Aylin schien zu überlegen. „Ich kann mich auch nicht erinnern, dass er mir gegenüber eine Bemerkung gemacht hätte oder die Hand an die falsche Stelle gelegt hätte. Dann hätte ich ihm schon was erzählt!“ Sie lächelte bitter. „Aber das heißt ja jetzt nicht, dass er es nicht bei einem anderen Mädchen getan hat. Auch Menschen, die wir zu kennen glauben, können wohl ihre dunkle Seiten haben.“
„Um uns herum passiert anscheinend manches, von dem wir nichts ahnen“, sagte Thor ernst. „Das habe ich mir auch gedacht, als die Nachricht kam, dass Julius sich das Leben genommen hat.“
Noah schluckte. In diesem Moment sprach Luisa einen seiner Gedanken aus: „Schon gruselig, was hier in diesem Schuljahr alles passiert.“
„Hoffentlich war es das jetzt mit den bösen Überraschungen bis zum Abi“, fügte Noah hinzu.
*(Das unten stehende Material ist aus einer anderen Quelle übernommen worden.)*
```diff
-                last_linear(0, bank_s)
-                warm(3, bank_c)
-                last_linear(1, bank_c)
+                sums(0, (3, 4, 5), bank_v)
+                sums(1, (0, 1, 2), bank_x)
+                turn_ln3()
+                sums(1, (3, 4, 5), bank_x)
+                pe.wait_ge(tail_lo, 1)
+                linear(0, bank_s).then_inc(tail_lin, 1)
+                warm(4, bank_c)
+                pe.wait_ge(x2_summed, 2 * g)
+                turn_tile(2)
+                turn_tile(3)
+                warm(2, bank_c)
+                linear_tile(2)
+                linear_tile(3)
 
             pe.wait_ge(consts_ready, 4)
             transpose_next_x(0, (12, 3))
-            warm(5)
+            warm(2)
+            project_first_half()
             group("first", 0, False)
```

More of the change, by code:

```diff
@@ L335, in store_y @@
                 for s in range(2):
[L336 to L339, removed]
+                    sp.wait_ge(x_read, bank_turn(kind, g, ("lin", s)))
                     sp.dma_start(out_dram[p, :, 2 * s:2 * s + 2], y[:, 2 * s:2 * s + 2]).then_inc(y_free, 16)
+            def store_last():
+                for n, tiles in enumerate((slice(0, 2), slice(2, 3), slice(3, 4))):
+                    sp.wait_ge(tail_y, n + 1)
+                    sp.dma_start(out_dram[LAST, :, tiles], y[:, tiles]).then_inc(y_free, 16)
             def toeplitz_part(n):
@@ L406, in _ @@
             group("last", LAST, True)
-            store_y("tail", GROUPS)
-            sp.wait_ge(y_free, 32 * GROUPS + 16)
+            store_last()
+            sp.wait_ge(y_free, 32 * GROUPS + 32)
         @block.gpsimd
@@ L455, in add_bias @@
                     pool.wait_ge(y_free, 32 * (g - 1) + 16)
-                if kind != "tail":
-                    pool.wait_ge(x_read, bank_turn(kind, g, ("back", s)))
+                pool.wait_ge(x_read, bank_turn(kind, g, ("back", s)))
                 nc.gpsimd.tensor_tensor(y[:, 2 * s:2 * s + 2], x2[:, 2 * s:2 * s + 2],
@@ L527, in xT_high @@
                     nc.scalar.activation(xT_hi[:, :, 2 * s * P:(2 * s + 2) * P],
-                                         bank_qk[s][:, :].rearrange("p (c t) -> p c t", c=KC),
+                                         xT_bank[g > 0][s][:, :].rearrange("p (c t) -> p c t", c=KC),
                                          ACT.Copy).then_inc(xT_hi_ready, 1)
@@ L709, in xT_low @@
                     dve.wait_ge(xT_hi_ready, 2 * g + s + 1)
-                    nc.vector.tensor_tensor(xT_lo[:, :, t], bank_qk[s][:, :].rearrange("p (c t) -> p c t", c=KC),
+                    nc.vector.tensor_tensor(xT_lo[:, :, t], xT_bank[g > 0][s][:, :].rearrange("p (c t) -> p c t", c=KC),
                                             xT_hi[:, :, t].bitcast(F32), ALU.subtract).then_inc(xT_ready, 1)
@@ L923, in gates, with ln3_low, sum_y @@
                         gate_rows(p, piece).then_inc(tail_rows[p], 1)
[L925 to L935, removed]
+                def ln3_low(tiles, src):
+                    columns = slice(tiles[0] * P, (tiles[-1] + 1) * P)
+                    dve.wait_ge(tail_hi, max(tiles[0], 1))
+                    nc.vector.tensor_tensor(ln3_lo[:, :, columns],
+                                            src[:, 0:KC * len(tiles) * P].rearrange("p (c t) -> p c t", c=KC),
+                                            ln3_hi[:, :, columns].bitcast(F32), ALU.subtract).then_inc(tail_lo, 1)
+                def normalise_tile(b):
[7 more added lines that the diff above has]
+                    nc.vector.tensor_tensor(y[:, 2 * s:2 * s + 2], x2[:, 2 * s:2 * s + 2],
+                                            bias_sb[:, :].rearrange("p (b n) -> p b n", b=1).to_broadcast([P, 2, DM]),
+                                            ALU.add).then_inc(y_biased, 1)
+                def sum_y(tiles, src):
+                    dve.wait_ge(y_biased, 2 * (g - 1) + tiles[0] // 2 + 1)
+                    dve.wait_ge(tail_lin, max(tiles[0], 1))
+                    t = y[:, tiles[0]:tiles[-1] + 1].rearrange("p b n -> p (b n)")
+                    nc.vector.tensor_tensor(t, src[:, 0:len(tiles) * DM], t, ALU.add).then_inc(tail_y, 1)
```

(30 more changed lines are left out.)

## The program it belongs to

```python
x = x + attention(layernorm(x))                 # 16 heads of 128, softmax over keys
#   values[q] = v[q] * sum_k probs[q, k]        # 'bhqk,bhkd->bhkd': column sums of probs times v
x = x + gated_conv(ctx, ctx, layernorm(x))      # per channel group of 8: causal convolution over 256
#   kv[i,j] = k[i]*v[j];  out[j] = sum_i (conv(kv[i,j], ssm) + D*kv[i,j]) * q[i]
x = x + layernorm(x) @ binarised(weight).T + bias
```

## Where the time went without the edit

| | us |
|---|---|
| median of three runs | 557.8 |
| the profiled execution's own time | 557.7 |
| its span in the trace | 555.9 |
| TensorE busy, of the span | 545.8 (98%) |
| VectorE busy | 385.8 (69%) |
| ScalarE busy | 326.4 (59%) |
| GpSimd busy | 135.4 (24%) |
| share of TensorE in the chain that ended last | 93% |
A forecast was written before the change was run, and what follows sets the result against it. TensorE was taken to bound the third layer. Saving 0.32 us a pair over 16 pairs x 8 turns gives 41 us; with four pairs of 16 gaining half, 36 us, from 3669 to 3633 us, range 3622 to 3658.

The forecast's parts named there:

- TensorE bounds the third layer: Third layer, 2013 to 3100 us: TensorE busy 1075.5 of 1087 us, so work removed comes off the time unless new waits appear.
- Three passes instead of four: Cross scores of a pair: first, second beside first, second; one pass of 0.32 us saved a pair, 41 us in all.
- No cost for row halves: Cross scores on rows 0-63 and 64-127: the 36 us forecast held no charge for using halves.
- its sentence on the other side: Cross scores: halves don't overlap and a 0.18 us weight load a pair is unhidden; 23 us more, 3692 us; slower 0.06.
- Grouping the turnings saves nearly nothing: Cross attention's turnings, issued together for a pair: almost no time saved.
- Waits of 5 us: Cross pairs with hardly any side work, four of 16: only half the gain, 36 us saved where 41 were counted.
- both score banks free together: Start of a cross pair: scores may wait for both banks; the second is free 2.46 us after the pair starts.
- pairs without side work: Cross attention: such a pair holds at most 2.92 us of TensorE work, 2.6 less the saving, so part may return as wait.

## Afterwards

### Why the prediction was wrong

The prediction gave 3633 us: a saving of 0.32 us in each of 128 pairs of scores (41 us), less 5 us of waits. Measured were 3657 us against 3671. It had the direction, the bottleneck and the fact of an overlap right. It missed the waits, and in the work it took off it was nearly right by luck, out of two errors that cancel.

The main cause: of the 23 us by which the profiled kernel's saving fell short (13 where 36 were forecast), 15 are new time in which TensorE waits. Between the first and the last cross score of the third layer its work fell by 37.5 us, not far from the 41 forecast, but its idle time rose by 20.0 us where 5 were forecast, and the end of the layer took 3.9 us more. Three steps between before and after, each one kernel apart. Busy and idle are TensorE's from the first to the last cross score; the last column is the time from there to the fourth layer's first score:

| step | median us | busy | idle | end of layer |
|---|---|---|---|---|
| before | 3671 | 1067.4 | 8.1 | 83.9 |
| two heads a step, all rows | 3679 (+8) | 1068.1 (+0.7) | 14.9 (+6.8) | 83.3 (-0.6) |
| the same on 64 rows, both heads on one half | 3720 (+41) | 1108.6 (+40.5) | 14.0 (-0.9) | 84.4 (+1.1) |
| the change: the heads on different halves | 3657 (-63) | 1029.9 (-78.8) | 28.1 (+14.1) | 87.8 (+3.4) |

Aber so ganz schenkte er seinen Worten selbst keinen Glauben. War es ein Zufall, dass kurz nach Julius‘ Selbstmord ein bisher unbescholtener Physiotherapeut der sexuellen Belästigung beschuldigt wurde? Wie gut kannte Noah wirklich all die Menschen, mit denen er im Sportinternat jeden Tag zu tun hatte?
Der Gong zum Ende der Frühstückszeit riss ihn aus seinen Gedanken. Er sah auf seinen Stundenplan. „Ich hab gleich Englisch-LK“, meinte er mit einen Blick zu Nico. „Du wohl auch.“
Nico nickte und leerte seine Müslischüssel. „Was macht ihr denn da gerade?“
„Jetzt in der dreizehnten steht Shakespeare an. Hat Frau Hartgraves vor den Sommerferien angekündigt. Macbeth. Meine Mutter als studierte Anglistin schwärmt davon. Vielleicht wird es Zeit, dass ich auch mitreden kann.“
„Macbeth ist echt gut! Macht und Gier und Mord, das sind Themen, die heute mindestens genauso aktuell sind wie zu Shakespeares Zeiten“, sagte Nico und bekam leuchtende Augen. „Aber ich sollte nicht zuviel spoilern, falls du es noch nicht gelesen hast. In Berlin hatten wir das schon. Falls du also bei der Textanalyse ein paar Insider-Tipps brauchst … Sorry, ich spreche hier mit Noah Bergmann, ich vergaß. Natürlich brauchst du die nicht.“
Noah musste grinsen. Die Englischstunde mit Nico versprach, interessant zu werden.